Как странно звучит мой привычно лекторский голос в таком месте.
– А кто это, Ольбрих?
– Как, вы не знаете Ольбриха?
– Нет, я не по этой части, знаете ли. И потом, от дома мало что осталось. А кто его разрушил?
– Время. Запустение. Равнодушие. Как вам такой ответ?
– Ничего, подойдет.
– А вы думали, у этого дома был свой Герострат?
Дмитрий Дмитрич закурил очередную коиба и поежился.
– Давайте зайдем внутрь. Стало как-то прохладно, вы не находите?
За порогом мы наткнулись на зияющий отсутствующими ступенями лестничный пролет, и Герострат подал мне руку и помог взобраться на второй этаж. Впрочем, руку я почти сразу же выдернула из его мягких пальцев. Терпеть не могу человеческие прикосновения. На втором этаже было пустынно и пыльно. Только на стенах кое-где остались неясные рисунки и пара витражей в окнах. В таких брошенных домах время течет ускоренно, потому ли что это время разрушения и забвения или по какой-то другой причине – неизвестно.
– И почему всё, чего касалась наша замечательная империя, немедленно приходило в упадок! Вы посмотрите, какой дом и во что его превратили! – не выдержала я.
– Я не люблю политики и в ней не разбираюсь, знаете ли. Я все больше в театре. А там не до политики. И потом, что вы имеете против империи? Она ведь была великой, что ни говори! И все нас боялись и уважали.
Мне стало скучно и показалось, что я зря провела с ним несколько часов. Как странно, а ведь поначалу мне почудилось… Нет-нет, именно почудилось. И я снова погрузилась в свои мысли, совершенно не слушая, о чем разглагольствовал Герострат.

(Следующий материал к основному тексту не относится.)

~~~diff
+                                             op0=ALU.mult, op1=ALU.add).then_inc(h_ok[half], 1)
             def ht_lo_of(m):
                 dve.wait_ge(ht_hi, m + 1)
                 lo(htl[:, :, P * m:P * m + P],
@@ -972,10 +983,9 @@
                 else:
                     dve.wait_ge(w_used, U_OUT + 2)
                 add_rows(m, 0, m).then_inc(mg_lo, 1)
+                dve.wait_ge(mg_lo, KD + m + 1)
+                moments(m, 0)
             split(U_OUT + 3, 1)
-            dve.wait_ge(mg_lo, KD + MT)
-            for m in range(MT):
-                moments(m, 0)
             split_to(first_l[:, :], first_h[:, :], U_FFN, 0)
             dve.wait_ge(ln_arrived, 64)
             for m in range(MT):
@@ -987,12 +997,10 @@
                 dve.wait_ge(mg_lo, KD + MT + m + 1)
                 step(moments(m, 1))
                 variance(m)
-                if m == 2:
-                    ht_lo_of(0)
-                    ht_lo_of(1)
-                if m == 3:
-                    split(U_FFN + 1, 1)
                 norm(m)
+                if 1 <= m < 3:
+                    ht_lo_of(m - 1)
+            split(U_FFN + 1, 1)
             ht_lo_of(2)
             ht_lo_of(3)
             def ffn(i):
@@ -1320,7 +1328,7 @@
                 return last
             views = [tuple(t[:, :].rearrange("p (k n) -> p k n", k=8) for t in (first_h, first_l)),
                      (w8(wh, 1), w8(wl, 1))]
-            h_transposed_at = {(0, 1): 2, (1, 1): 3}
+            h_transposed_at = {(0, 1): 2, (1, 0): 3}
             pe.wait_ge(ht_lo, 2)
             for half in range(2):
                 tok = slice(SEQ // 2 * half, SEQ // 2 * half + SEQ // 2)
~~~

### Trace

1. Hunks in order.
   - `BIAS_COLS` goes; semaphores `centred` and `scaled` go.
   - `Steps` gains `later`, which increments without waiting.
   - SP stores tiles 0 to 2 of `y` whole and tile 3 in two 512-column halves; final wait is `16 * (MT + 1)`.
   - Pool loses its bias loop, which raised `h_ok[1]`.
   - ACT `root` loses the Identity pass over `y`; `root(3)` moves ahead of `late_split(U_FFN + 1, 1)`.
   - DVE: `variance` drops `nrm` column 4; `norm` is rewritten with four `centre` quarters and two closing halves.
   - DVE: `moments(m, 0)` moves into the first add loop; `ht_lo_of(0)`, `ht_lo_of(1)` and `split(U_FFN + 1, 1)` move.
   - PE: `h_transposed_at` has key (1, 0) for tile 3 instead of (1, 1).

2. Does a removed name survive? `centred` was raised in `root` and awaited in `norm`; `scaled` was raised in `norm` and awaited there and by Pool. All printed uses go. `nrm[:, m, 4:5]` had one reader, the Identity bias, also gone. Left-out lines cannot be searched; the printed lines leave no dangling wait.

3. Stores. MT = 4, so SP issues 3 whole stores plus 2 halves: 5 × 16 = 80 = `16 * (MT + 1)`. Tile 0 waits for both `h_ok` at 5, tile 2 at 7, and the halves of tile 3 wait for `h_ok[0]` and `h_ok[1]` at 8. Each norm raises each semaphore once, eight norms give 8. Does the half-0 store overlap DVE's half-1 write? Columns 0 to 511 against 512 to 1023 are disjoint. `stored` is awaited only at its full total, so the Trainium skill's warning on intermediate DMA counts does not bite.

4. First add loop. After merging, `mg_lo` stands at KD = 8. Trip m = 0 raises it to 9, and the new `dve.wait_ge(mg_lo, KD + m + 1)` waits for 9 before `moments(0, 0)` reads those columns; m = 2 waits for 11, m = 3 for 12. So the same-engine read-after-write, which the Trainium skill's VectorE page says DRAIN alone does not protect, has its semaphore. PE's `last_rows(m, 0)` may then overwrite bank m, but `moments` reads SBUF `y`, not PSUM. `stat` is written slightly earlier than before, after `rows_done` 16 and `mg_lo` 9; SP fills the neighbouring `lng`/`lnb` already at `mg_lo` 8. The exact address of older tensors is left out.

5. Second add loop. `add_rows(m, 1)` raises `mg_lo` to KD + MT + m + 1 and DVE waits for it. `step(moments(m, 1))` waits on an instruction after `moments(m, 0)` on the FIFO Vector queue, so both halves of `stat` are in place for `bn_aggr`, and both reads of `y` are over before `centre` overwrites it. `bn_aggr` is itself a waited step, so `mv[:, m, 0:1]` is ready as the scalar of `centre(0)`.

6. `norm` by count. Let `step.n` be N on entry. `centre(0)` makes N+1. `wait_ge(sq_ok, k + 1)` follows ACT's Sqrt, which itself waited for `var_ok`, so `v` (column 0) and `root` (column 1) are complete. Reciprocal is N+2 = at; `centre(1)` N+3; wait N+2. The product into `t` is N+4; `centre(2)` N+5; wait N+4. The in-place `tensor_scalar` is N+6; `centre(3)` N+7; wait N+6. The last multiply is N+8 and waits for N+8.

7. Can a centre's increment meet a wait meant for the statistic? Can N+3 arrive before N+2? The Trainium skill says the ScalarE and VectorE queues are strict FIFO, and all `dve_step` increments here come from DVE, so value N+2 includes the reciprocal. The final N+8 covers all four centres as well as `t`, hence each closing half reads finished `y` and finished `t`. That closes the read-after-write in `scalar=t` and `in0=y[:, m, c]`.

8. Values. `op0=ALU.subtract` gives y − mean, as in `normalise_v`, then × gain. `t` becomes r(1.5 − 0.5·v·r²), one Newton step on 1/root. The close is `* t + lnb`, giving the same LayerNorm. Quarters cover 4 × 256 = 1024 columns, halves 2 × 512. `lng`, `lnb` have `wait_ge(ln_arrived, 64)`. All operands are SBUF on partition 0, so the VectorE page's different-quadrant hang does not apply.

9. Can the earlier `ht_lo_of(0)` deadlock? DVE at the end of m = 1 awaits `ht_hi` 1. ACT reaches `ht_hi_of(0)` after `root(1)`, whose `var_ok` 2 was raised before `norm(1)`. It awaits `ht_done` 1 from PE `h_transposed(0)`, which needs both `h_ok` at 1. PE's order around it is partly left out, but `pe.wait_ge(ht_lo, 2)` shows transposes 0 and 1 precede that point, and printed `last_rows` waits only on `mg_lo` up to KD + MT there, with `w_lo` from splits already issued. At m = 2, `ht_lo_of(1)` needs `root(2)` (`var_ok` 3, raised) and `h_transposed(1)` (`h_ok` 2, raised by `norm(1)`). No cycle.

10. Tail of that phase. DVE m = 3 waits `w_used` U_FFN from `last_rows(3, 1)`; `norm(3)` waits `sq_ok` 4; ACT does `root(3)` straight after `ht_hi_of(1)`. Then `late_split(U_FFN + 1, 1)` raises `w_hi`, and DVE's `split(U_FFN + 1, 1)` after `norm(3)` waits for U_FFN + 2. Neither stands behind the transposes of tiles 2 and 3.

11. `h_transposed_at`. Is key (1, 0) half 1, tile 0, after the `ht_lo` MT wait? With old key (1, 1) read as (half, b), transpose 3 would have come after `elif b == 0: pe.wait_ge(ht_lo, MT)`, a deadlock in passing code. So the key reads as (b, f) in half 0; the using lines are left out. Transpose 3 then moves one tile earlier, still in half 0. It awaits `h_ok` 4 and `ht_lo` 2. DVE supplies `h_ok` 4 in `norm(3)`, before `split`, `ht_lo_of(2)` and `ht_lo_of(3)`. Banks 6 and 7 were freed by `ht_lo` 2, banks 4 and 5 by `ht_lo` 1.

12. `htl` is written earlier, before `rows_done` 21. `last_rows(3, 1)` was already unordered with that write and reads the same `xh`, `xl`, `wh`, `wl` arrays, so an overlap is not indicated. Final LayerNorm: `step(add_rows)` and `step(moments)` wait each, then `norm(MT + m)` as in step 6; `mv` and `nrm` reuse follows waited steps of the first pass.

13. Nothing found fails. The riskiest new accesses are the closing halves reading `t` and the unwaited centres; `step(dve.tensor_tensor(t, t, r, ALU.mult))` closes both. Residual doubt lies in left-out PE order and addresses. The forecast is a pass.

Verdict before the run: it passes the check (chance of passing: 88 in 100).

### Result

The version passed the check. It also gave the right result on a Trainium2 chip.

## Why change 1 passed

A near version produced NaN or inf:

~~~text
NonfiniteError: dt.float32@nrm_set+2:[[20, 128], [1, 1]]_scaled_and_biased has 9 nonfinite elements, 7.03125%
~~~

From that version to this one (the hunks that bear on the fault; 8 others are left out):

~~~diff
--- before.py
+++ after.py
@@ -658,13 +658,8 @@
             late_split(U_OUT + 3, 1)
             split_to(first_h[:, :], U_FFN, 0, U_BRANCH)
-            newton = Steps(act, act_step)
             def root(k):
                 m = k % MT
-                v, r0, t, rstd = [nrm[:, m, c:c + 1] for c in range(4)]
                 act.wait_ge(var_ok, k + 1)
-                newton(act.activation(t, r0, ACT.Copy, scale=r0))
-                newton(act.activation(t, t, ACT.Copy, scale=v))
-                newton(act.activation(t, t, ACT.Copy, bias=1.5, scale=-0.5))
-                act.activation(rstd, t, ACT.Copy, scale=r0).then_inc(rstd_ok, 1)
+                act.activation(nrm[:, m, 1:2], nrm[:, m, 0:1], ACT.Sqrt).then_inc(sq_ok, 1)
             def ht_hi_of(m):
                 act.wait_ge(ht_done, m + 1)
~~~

Много лет прошло с тех пор, как я перестала приезжать в этот городок. Когда-то он мне очень нравился. Впрочем, я перестала приезжать и во все более провинциальную Москву. Но однажды меня неожиданно пригласили на конференцию в один из новомодных, насквозь американизированных университетов. И отчего-то я согласилась. Прочитав свой пленарный доклад и прослушав две невообразимо скучные секции, я сбежала в нарядный октябрьский город, неожиданно одаренный несколькими днями тепла и прозрачного печального света. Взгляд мой скользил по верхушкам щеголеватых кленов и скромных лип, и вдруг наткнулся на афишу старого театра, что был неподалеку. Это был театр моей юности, того относительно счастливого времени, когда казалось, что всё еще может быть хорошо. И мне вдруг захотелось пойти на любой спектакль, что я и проделала в тот единственный свободный московский вечер. Оказалось, что я попала на премьеру, но лучшие дни бывшей студии видимо остались там, в восьмидесятых. И поэтому мне удалось легко купить билет в первый ряд. Правда, я успела забыть, что он в этом театре находился буквально в шаге от сцены. Кресло было обшарпанным и пыльным. И у меня немедленно заболела спина. Когда выключился свет, я уже пожалела, что пришла. Но тут на сцену вышел он, остановился точно посредине и, глядя мне прямо в глаза, с какой-то дьявольской улыбкой сказал: «На людей надо смотреть с высоты. Я выключаю свет и становлюсь у окна; они даже не подозревают, что их можно разглядывать сверху…» И я мгновенно позабыла о неудобном кресле и буфетных запахах. И в течение следующих трех часов была абсолютно счастлива.